In 1991, Lars Ramsköld (Uppsala University, Sweden) and Hou Xian-guang (Nanjing Institute of Geology and Palaeontology, Chinese Academy of Sciences) described a new specimen, Microdictyon, from the lower Cambrian Maotianshan shales. With this relatively complete fossil, they assigned the animal to and reinterpreted Hallucigenia as a lobopodian, a legged worm-like taxon which were still thought to be exclusively related to onychophoran (velvet worm) at that time. They were also able to work out that by inverting the specimen upside down, the so-called tentacles were actually walking legs (called lobopods) and the spines were protective armours on the back. The reinterpretation was strengthened by the discovery of new species Cardiodictyon catenulum from the same Maotianshan shales, reported by Hou, Ramsköld and Jan Bergström in the same year.
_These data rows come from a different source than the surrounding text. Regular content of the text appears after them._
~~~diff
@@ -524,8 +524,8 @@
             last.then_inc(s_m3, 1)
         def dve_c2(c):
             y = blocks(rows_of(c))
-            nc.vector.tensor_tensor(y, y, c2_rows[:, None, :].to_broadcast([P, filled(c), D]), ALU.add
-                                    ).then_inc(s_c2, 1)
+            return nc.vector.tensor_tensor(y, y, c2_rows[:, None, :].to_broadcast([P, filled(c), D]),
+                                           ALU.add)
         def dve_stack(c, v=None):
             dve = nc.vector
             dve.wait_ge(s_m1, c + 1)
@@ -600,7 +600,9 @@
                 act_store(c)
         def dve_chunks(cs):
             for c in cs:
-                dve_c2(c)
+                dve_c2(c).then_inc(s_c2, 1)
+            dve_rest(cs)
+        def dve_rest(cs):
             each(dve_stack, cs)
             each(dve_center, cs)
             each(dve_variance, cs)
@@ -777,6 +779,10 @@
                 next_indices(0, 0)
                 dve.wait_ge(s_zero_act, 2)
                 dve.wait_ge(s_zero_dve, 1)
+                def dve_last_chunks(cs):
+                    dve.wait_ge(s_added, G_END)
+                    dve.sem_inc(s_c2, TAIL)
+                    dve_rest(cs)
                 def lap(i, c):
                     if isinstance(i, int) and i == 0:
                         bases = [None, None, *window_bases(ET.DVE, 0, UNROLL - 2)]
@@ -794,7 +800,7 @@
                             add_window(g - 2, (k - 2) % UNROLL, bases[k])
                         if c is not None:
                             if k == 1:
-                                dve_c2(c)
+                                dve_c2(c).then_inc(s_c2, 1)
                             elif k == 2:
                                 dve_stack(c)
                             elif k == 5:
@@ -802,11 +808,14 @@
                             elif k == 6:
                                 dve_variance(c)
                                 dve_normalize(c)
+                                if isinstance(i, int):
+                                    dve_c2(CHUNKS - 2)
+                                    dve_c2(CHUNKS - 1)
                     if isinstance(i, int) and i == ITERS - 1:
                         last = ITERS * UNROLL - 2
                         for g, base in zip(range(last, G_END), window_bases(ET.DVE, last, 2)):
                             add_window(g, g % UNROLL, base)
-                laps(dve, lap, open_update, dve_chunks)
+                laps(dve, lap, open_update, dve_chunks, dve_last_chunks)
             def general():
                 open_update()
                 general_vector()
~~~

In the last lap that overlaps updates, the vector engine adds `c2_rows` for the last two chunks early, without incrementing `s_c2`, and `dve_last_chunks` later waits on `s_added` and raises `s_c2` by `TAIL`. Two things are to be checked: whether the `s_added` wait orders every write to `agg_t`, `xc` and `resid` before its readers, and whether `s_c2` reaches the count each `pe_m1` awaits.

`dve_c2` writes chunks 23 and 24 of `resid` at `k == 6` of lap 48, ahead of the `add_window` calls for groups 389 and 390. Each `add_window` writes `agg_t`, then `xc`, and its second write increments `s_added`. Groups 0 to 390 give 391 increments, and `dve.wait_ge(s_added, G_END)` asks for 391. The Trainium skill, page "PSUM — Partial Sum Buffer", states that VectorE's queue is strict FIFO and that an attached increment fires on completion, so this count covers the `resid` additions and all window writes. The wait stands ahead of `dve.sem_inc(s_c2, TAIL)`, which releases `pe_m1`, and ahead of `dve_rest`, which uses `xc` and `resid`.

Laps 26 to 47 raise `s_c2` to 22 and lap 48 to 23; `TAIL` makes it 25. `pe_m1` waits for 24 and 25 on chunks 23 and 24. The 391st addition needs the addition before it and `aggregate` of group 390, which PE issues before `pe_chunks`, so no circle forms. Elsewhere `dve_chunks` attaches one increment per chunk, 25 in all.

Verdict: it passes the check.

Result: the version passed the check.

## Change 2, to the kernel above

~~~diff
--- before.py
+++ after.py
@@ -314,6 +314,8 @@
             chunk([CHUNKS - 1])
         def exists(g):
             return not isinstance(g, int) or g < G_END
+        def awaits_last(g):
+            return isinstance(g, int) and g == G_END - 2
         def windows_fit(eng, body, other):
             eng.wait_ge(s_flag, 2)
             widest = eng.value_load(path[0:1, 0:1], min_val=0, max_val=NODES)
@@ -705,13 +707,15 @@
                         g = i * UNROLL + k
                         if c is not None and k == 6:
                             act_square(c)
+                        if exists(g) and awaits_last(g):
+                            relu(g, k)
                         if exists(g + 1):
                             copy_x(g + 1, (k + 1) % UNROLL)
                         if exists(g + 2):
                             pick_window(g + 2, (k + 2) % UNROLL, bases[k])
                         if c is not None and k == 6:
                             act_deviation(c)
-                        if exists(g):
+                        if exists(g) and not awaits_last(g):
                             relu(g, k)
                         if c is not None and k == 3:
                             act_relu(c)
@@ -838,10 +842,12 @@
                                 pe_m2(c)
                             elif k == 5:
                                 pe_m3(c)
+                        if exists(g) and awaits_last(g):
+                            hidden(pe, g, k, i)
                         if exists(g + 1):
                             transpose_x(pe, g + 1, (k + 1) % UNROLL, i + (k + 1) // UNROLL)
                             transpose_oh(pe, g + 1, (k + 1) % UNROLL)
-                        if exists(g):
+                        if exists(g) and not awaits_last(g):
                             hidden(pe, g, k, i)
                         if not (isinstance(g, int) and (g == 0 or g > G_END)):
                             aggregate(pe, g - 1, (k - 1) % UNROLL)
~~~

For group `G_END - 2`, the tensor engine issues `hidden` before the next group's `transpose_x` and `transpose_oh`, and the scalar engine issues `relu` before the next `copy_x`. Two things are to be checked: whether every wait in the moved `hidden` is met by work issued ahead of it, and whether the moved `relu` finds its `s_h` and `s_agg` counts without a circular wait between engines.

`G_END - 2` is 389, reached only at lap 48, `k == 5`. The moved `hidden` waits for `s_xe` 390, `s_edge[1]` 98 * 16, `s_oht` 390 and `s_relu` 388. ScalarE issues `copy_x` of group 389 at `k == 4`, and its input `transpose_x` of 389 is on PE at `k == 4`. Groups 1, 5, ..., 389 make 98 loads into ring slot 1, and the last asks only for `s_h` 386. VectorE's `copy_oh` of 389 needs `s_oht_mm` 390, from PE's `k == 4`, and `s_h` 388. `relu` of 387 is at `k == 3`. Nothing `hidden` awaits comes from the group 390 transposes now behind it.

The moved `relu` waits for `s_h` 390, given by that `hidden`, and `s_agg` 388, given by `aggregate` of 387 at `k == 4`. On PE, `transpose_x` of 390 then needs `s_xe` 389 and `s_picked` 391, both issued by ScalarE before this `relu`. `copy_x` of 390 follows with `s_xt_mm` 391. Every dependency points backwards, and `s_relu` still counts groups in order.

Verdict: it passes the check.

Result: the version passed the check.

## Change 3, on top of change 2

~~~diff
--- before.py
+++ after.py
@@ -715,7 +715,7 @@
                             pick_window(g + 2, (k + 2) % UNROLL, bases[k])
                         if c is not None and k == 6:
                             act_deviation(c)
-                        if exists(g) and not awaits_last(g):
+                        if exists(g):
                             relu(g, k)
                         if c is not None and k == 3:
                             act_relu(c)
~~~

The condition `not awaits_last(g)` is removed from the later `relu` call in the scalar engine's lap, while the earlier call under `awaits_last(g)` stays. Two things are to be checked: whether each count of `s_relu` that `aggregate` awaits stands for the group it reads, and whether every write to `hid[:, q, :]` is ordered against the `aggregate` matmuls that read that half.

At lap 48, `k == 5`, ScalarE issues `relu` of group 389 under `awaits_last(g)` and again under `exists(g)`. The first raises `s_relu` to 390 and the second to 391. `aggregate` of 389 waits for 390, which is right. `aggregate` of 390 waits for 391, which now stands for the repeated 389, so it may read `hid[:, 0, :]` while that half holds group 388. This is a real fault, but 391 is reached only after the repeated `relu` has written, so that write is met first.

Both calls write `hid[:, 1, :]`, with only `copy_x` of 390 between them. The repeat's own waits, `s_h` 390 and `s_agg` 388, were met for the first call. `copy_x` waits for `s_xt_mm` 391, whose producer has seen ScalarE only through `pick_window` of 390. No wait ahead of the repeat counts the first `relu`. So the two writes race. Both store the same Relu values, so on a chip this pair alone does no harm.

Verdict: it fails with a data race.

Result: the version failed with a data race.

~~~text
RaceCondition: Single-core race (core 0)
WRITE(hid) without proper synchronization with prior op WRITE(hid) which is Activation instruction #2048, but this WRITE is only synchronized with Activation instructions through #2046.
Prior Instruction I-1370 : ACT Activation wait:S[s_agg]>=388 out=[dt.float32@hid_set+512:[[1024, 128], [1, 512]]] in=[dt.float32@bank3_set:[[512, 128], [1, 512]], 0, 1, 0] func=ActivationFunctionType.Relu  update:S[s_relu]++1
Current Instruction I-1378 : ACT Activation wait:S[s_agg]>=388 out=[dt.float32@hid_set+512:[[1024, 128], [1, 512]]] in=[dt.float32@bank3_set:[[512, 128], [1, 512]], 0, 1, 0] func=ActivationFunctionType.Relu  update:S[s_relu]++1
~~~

In 2012, a different lobopodian fossil was discovered from the Carboniferous (about 305 million years old) sediments of the Mazon Creek in Illinois, US. Joachim T. Haug, Georg Mayer, Carolin Haug, Derek E.G. Briggs gave the name Carbotubulus waloszeki. In 2018, Thanahita distos was described by Derek J. Siveter, Briggs, David J. Siveter, Mark D. Sutton and David Legg from the Coalbrookdale Formation (Herefordshire Lagerstätte) at the England–Wales border in UK. Dated to about 430 million years old, it is the only known extinct lobopodian in Europe and the first Silurian lobopod known worldwide.

== Description ==
Hallucigeniid worms are elongated, soft-bodied animals characterised by several pairs of stumpy legs known as lobopods, for which they are included in the larger but informal group of animals, Lobopodia. Their body can be described in three parts: the head, neck, and the trunk. The head bears a pair of eyes. The neck can be prominent in some species such as T. distos in which it bears two pairs of small legs. The trunk is the longest part of the body and contains several pairs of legs on the frontal (ventral) side and several pairs of spines on the back (dorsal) side. Each legs has terminal claws. C. catenulum, measuring 2.5 cm long, bears about 25 pairs of legs.

T. distos, though incomplete, is the longest with 3 cm body length and bears at least nine pairs of legs. Hallucigenia species are highly diverse in body sizes, H. fortis is only about 1 cm long, H. hongmeia is intermediate with about 3 cm in length, and H. sparsa being the longest measuring 5.5 cm.